Но почему тогда мы Кляйна относим к современному искусству, а не к искусству модерна? Де Дюв отвечает, что Кляйн одновременно мистик и мистификатор, он умел мистифицировать себя и, следовательно, выступал сам как капиталистическая экономика, маскирующая себя, выдающая товарный фетишизм за закономерное потребление, а меновую стоимость – за действительную стоимость объекта. Поэтому Кляйн полностью отождествляет искусство только с меновой стоимостью, его «живописное качество» и «живописная чувствительность» подразумевают, что нет такого предмета искусства, нет такого материала, вроде «синего цвета Кляйна», который не может быть продан. Он современный художник в том, что может подчинить искусству логику экономики.

Поэтому Кляйн так же религиозен, как те, кто приносил вотивные изображения, посвящал богам или Богу самые драгоценные вещи за спасение, и он сам святой Рите Кашийской посвятил реликварий, – но различие в том, что если вотивное изображение – сокровище, не имеющее меновой стоимости, то все вещи Кляйна ее заранее имеют. Итак, он современный художник, при всей своей личной робости, психологической капризности и желании предъявить право собственности на синеву небес как краску. В отличие от авангардистов с их жестом присвоения земли и неба, братания с солнцем и луной, он превращает и небо в кисть для производства меновой стоимости: его произведение на рынке появляется раньше, чем находит место в мастерской.

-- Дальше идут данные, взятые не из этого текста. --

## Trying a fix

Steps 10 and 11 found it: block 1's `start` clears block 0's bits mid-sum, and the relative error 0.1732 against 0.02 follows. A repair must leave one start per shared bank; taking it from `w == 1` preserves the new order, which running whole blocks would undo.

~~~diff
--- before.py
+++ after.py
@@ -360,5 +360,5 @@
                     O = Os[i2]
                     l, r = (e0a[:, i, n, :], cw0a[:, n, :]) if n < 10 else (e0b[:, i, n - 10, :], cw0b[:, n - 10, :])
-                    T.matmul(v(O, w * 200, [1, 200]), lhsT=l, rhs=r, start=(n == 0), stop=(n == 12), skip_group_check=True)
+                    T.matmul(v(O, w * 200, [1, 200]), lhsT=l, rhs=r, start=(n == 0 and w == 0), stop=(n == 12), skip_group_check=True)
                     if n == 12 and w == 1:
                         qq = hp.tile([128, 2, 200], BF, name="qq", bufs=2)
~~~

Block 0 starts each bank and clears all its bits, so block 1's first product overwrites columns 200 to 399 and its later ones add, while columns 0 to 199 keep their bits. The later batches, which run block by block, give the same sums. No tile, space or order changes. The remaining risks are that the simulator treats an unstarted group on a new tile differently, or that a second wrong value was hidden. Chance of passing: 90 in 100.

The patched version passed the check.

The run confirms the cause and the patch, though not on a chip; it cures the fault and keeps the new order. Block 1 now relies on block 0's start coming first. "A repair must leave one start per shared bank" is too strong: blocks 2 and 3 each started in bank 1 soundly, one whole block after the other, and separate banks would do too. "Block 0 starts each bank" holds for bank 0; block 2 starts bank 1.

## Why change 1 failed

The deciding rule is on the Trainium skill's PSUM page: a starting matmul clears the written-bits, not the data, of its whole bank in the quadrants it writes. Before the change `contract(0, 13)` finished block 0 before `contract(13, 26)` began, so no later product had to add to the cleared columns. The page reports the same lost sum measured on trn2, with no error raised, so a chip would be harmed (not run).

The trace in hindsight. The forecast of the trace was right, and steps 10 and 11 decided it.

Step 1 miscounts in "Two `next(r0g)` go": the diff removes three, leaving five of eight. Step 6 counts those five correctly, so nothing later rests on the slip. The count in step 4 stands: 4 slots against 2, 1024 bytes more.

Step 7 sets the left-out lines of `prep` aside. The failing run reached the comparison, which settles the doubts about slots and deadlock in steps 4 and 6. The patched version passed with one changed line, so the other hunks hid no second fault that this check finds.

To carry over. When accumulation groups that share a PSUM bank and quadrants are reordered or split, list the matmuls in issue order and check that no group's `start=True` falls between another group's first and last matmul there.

Опять же это не означает, что Кляйн «коммерческий художник» в банальном смысле: это просто подтверждает, что капиталистическая экономика стала таким же поводом для его творчества, как для предшествующих художников была природа, а для художников модернизма – язык. Впрочем, уже в эпоху модерна происходит такое превращение присвоения, братания с солнцем, небом и луной в духе Рембо (которого толкует Ален Бадью в «Веке поэтов») в исследование свойств этих природных стихий, в формальный анализ природы. Например, критик Робер Деснос, которого на русский перевел С. Б. Дубин, еще в 1923 году писал о Ман Рэе, что люди «еще не придумали слово, чтобы обозначить изобретенные им абстрактные „фотографии“, в рискованные построения ко торых он затягивает солнечный спектр». Только Деснос говорит о таком втягивании природы в искусство как поэтизирующем высказывании, тогда как в современном искусстве это просто норма культурного восприятия природы.